Russia to sell Damascus fighter jets, Coalition condemns
The Syrian National Coalition on Tuesday condemned reports that Russia intends to furnish the Syrian government with 36 Yak-130 fighter jets by 2016, with Coalition member Nasser al-Hariri declaring that the news “will jeopardize international efforts aimed at ending the bloodshed in Syria, and demonstrates Russia’s insistence on aiding Assad in shedding the blood of the Syrian people.” Russia’s Kommersant newspaper reported Monday that Moscow plans to send Damascus nine aircraft by the end of this year, followed by an additional 12 in 2015 and 15 in 2016. The paper quoted a source saying that this arrangement “will fulfill obligations under a previously signed contract for the supply of 36 Yak-130 jets.” Kommersant reported last June that Syria had transferred roughly $100 million in advanced payment to Moscow for the first six jets.
US upgrades Coalition status in Washington ahead of Jarba’s visit
The US Department of State declared Monday that it had designated the Syrian National Coalition’s American offices as “foreign missions” ahead of the first official visit by Coalition President Ahmed Jarba to Washington, DC, in addition to announcing $27 million in new non-lethal assistance to the Coalition and further non-lethal equipment to officers in the Free Syrian Army.

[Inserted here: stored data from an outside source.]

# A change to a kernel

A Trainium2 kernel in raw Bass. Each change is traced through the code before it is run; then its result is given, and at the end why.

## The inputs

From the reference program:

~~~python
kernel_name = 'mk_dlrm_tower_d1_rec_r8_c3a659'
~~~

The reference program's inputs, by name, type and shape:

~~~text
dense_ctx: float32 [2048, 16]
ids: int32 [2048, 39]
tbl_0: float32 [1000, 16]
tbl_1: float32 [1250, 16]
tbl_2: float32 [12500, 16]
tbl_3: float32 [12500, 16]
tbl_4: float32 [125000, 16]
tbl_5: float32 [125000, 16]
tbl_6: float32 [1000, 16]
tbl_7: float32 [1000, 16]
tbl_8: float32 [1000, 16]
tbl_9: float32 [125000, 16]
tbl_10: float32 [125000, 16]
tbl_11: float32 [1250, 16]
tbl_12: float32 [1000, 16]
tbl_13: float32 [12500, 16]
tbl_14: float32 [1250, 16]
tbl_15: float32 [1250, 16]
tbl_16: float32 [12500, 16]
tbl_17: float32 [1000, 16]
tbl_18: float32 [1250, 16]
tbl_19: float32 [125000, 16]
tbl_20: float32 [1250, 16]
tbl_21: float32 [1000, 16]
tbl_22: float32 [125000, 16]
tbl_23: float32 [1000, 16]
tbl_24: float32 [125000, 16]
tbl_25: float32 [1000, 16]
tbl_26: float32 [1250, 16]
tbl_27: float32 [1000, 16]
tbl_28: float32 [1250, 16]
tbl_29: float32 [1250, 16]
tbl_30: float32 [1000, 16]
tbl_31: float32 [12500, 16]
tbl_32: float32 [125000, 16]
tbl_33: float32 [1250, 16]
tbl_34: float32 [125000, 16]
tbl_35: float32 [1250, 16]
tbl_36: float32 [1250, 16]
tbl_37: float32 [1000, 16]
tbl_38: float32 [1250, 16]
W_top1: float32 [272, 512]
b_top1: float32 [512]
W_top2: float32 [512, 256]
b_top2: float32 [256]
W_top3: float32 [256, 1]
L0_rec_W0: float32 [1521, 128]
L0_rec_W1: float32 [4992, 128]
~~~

The moves are intended to “empower the moderate Syrian opposition and bolster its efforts to assist those in need inside Syria,” according to the State Department announcement. In a statement Monday, Jarba called the announcement regarding the Coalition offices “an important step in the path toward a new Syria.” Jarba is set to meet with officials in Washington this week, and has stated his intention to lobby for the US government to provide Syrian rebels with advanced weaponry. The visit comes amidst mounting reports of US-made anti-tank weaponsbeing used by moderate rebels in Syria, with no clear information yet regarding the weapons’ origins.